(Data extracts begins)
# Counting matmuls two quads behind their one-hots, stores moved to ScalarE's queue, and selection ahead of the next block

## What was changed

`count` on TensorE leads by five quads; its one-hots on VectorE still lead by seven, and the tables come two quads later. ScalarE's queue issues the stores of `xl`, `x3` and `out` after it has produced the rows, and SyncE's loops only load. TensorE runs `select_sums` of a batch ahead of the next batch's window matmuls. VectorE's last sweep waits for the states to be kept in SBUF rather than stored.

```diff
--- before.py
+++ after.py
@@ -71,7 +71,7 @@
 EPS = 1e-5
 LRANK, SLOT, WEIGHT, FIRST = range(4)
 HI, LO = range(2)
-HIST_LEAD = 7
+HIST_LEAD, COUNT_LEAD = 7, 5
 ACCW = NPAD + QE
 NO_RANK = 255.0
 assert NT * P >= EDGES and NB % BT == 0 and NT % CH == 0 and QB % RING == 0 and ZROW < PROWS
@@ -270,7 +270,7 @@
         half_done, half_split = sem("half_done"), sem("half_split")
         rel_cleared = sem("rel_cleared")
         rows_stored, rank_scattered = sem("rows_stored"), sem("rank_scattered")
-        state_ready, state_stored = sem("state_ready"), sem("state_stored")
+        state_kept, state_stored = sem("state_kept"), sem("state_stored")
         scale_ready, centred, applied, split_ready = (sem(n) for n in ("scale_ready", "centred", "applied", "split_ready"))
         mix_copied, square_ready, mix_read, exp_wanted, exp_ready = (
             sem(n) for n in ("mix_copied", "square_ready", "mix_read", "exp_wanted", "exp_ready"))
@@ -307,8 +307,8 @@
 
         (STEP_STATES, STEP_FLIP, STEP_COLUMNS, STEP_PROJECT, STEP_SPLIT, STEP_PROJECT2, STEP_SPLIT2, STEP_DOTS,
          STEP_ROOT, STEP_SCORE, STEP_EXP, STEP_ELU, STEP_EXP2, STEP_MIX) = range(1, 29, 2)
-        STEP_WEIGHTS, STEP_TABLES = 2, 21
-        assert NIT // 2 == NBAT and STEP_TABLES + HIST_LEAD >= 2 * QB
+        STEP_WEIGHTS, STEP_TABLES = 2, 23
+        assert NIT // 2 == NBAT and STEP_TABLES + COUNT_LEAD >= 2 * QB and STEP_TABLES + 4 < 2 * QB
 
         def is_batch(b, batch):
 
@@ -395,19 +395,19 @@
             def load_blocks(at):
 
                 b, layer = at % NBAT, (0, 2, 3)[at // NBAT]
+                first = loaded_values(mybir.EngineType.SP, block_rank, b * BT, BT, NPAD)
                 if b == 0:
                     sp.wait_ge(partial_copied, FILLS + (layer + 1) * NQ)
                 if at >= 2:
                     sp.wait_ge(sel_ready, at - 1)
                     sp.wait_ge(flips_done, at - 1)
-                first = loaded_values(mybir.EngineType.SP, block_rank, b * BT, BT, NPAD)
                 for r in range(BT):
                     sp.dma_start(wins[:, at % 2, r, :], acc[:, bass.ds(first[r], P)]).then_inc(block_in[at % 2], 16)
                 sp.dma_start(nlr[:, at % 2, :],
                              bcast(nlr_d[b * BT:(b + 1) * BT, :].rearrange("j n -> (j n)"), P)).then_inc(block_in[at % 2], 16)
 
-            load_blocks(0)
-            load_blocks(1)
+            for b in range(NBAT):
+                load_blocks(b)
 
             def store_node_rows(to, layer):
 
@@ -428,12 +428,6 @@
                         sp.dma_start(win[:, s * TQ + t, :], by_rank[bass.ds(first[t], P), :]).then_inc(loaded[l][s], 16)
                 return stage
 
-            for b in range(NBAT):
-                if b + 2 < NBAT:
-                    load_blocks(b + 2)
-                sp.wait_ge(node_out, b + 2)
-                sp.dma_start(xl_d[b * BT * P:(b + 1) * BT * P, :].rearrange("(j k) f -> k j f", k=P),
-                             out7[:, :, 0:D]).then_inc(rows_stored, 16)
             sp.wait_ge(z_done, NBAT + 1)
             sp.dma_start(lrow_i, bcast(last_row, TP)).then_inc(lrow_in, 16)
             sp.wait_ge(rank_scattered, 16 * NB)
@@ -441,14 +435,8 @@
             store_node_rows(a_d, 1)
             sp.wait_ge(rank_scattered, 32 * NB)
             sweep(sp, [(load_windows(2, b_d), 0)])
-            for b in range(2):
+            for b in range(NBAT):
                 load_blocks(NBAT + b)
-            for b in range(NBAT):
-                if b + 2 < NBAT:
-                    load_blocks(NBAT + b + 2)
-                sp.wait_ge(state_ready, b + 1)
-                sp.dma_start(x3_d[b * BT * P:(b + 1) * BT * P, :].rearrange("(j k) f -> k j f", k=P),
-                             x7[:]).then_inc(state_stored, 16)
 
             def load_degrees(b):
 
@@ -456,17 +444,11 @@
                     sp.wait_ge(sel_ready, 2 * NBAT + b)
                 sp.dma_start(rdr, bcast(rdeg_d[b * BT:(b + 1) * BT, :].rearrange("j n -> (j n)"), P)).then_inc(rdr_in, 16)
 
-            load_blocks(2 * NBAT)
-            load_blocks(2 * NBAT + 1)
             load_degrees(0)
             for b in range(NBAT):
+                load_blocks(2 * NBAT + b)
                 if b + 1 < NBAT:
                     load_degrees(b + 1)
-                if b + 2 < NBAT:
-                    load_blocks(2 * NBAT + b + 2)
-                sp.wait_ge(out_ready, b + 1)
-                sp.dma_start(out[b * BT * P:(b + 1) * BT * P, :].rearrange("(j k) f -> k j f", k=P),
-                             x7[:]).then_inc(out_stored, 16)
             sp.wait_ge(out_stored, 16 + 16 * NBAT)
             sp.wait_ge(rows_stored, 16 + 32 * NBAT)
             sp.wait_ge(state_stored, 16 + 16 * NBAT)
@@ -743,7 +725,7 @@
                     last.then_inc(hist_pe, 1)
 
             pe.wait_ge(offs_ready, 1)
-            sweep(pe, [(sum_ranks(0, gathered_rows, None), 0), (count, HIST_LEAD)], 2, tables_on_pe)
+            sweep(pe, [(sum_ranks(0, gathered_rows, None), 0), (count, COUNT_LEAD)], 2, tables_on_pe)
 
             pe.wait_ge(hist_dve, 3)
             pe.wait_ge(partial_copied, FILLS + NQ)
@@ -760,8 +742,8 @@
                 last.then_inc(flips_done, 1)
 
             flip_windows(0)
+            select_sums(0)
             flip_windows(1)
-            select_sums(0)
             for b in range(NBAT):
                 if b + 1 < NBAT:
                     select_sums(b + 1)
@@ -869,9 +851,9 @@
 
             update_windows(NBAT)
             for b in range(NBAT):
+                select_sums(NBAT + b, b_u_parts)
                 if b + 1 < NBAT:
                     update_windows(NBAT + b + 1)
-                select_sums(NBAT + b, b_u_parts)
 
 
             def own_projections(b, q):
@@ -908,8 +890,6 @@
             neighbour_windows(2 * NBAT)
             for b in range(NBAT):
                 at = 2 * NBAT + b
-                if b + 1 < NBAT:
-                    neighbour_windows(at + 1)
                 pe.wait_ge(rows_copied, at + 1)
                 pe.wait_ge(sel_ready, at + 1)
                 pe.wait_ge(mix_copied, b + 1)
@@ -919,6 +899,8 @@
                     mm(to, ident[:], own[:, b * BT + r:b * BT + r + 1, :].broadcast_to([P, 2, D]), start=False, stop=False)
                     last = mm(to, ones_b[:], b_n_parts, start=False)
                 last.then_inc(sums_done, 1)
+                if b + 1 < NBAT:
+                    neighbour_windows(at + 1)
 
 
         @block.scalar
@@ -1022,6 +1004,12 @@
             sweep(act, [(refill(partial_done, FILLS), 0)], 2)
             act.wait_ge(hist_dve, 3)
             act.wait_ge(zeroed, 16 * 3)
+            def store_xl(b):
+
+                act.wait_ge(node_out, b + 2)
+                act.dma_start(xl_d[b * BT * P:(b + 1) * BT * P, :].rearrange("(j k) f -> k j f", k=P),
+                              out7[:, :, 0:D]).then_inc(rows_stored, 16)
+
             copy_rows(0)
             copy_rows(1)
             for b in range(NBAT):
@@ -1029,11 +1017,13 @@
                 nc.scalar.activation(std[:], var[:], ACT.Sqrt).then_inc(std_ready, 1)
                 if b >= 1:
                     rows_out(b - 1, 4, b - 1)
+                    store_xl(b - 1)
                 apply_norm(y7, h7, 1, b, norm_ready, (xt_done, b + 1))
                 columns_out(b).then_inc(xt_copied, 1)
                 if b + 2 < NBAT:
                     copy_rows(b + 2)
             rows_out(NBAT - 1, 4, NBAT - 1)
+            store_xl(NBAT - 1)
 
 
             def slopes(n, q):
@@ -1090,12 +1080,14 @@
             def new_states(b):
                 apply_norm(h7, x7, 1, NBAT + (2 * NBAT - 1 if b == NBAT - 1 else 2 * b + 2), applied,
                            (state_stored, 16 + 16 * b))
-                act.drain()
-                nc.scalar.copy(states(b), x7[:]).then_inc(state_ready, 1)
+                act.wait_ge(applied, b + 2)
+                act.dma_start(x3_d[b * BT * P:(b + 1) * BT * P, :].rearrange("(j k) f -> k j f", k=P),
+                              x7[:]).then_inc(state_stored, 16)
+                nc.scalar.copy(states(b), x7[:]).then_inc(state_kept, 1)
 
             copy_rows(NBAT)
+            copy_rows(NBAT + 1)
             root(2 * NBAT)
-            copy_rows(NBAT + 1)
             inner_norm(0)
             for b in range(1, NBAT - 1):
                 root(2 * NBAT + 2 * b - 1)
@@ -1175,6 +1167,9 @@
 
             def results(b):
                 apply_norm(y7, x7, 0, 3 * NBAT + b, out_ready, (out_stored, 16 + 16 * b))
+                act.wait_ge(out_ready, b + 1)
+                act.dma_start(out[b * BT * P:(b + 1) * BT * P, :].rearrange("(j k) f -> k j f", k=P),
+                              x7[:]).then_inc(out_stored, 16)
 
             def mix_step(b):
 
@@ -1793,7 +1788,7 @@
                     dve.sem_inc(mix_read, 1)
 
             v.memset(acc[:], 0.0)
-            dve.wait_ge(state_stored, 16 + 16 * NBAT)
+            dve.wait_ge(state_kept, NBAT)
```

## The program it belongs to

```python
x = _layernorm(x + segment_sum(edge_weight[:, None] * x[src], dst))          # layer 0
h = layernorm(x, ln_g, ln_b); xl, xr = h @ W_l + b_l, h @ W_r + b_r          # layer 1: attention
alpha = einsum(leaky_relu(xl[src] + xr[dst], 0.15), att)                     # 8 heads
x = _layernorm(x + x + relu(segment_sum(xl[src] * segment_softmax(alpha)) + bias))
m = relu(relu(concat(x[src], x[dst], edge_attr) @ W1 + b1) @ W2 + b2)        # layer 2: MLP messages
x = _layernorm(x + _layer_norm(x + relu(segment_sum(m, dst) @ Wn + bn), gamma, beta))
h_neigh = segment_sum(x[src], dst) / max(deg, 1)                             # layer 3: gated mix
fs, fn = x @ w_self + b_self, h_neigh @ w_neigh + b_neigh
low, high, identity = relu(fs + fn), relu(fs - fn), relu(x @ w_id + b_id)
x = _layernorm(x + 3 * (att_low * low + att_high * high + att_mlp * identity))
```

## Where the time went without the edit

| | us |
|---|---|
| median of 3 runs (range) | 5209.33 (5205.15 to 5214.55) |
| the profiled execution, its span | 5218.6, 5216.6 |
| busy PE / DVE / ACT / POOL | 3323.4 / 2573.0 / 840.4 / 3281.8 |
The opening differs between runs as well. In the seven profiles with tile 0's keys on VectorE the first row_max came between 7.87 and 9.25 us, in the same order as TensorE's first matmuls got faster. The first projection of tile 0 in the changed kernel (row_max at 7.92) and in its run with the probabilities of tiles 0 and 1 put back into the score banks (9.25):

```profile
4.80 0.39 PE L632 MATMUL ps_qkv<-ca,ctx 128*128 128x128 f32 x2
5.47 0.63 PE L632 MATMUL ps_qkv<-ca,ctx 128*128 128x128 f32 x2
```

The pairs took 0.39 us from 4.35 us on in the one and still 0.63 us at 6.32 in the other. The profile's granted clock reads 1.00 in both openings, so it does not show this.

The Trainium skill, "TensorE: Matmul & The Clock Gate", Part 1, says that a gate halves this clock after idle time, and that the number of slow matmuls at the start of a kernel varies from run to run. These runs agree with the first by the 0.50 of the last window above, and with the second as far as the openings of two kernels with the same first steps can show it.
(Data extracts ends)
Brief |
Return the lines above that include the string "same".

Response to the exercise |
The opening differs between runs as well. In the seven profiles with tile 0's keys on VectorE the first row_max came between 7.87 and 9.25 us, in the same order as TensorE's first matmuls got faster. The first projection of tile 0 in the changed kernel (row_max at 7.92) and in its run with the probabilities of tiles 0 and 1 put back into the score banks (9.25):
The Trainium skill, "TensorE: Matmul & The Clock Gate", Part 1, says that a gate halves this clock after idle time, and that the number of slow matmuls at the start of a kernel varies from run to run. These runs agree with the first by the 0.50 of the last window above, and with the second as far as the openings of two kernels with the same first steps can show it.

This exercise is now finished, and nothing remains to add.